PROJECT SUMMARY / ABSTRACT The overall goal of this proposal is to explore the molecular and electrophysiological role of NFATC1 as a novel atrial fibrillation (AF) susceptibility gene and to define the previously unknown contribution of NFATC1 to atrial excitability. AF, the most common sustained arrhythmia encountered in clinical practice, has an economic burden exceeding $7 billion in annual health care costs. Emerging evidence implicates cardiac transcription factors in the pathogenesis in both familial forms of AF and AF in the general population. We identified a mutation in the cardiac transcription factor NFATC1 in a high-risk Utah pedigree defined by young onset AF. NFATC1 is a Ca2+- dependent transcription factor postulated to play a role in cardiac development, but up until now has never been associated with cardiac excitability. Our exciting preliminary data identify a novel role for NFATC1 in modulating atrial excitability, in that nfatc1 null zebrafish develop spontaneous atrial tachyarrhythmia and juvenile sudden death. Aim 1 seeks to define the biochemical, molecular and electrophysiological basis of the mutant NFATC1 dysfunction, using the HL-1 atrial cell line, a human cell culture model (patient-specific and genome-edited induced pluripotent stem cell derived cardiomyocytes, iPSC-CMs), and a whole animal model (transgenic zebrafish). Aim 2 characterizes the role of NFATC1 in modulating atrial excitability by exploring the molecular and electrophysiological basis for the atrial tachyarrhythmia in nfatc1 null zebrafish. Aim 3 will define NFATC1- controlled transcriptional networks and gene pathways that regulate cardiac excitability, using single-cell RNA- Seq, ChIP-Seq and ChIP-Mass Spectroscopy in human atrium and NFATC1 null and WT iPSC-CMs. Our proposal leverages human genetics, genome-editing techniques, state-of-the-art Next-Gen sequencing modalities and bioinformatics, and electrophysiology to comprehensively characterize the novel role of NFATC1 in cardiac excitability and AF pathogenesis. An understanding of a key transcriptional network that regulates ion channel gene expression and atrial excitability will provide a broader, and more comprehensive understanding of arrhythmia susceptibility and lay the foundation for novel AF therapies.

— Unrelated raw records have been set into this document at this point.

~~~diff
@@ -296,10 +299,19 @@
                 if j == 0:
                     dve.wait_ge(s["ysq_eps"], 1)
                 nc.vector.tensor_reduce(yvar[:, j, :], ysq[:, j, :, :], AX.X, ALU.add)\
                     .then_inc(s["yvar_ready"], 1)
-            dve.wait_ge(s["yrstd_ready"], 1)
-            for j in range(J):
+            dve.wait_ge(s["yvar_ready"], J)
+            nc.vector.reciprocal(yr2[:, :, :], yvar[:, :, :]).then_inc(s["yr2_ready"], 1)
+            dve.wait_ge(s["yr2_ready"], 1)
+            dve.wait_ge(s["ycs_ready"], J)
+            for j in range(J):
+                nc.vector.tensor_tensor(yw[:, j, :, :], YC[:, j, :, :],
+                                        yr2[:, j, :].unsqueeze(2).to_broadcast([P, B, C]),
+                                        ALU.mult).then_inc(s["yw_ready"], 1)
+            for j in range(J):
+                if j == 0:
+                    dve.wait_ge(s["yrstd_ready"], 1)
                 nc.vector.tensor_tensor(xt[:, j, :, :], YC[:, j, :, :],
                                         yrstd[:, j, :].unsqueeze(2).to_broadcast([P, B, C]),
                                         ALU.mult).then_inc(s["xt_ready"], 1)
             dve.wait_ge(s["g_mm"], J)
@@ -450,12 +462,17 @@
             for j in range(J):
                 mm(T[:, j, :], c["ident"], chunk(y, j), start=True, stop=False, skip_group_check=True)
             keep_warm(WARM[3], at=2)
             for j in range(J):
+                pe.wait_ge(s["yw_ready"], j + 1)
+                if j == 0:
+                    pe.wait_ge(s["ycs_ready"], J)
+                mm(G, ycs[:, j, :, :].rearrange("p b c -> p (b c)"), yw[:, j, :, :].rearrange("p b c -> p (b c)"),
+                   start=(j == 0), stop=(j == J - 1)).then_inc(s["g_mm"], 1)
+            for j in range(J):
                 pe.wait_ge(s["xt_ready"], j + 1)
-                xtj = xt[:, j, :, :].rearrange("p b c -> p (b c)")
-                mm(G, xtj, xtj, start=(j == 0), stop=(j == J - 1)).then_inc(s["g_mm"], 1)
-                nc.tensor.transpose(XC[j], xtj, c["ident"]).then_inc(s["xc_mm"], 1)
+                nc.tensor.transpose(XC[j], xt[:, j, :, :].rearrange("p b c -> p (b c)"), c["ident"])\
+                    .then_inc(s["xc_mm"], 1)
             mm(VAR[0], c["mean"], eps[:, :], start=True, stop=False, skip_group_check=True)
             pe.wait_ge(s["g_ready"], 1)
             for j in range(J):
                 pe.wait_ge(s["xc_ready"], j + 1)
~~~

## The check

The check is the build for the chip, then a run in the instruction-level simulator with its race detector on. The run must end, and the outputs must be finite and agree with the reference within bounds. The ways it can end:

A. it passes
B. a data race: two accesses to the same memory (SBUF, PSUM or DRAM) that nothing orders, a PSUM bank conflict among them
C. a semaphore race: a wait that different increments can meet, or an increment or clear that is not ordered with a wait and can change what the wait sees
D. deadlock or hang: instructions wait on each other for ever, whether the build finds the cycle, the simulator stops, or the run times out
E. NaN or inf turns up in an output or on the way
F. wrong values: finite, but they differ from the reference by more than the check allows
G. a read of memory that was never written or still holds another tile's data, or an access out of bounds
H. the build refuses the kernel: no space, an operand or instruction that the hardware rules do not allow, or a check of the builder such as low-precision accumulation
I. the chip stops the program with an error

项目概要/摘要 该提案的总体目标是探索 NFATC1 作为一种新型药物的分子和电生理作用。 心房颤动 (AF) 易感基因，并定义 NFATC1 对心房颤动的先前未知的贡献 兴奋性。房颤是临床实践中最常见的持续性心律失常，具有经济负担 每年的医疗保健费用超过 70 亿美元。新的证据表明心脏转录因子 AF 家族型和一般人群中 AF 的发病机制。我们发现了一个突变 心脏转录因子 NFATC1 在由年轻发病 AF 定义的高危犹他州家系中。 NFATC1 是一种 Ca2+- 依赖转录因子被认为在心脏发育中发挥作用，但迄今为止从未被证实 与心脏兴奋性有关。我们令人兴奋的初步数据确定了 NFATC1 在调节中的新作用 心房兴奋性，nfatc1 缺失的斑马鱼会出现自发性房性快速心律失常和幼年突发性猝死 死亡。目标 1 试图确定 NFATC1 突变体的生化、分子和电生理学基础 功能障碍，使用 HL-1 心房细胞系，一种人类细胞培养模型（患者特异性和基因组编辑 诱导多能干细胞衍生的心肌细胞（iPSC-CM）和整个动物模型（转基因 斑马鱼）。目标 2 通过探索分子机制来表征 NFATC1 在调节心房兴奋性中的作用 nfatc1 缺失斑马鱼房性快速心律失常的电生理学基础。目标 3 将定义 NFATC1- 使用单细胞 RNA-控制转录网络和调节心脏兴奋性的基因途径 人心房以及 NFATC1 null 和 WT iPSC-CM 中的 Seq、ChIP-Seq 和 ChIP-质谱。 我们的提案利用了人类遗传学、基因组编辑技术、最先进的下一代测序 模态和生物信息学以及电生理学来全面表征 NFATC1 的新作用 心脏兴奋性和 AF 发病机制。了解调节离子的关键转录网络 通道基因表达和心房兴奋性将提供更广泛、更全面的理解 心律失常易感性的研究，为新型 AF 疗法奠定基础。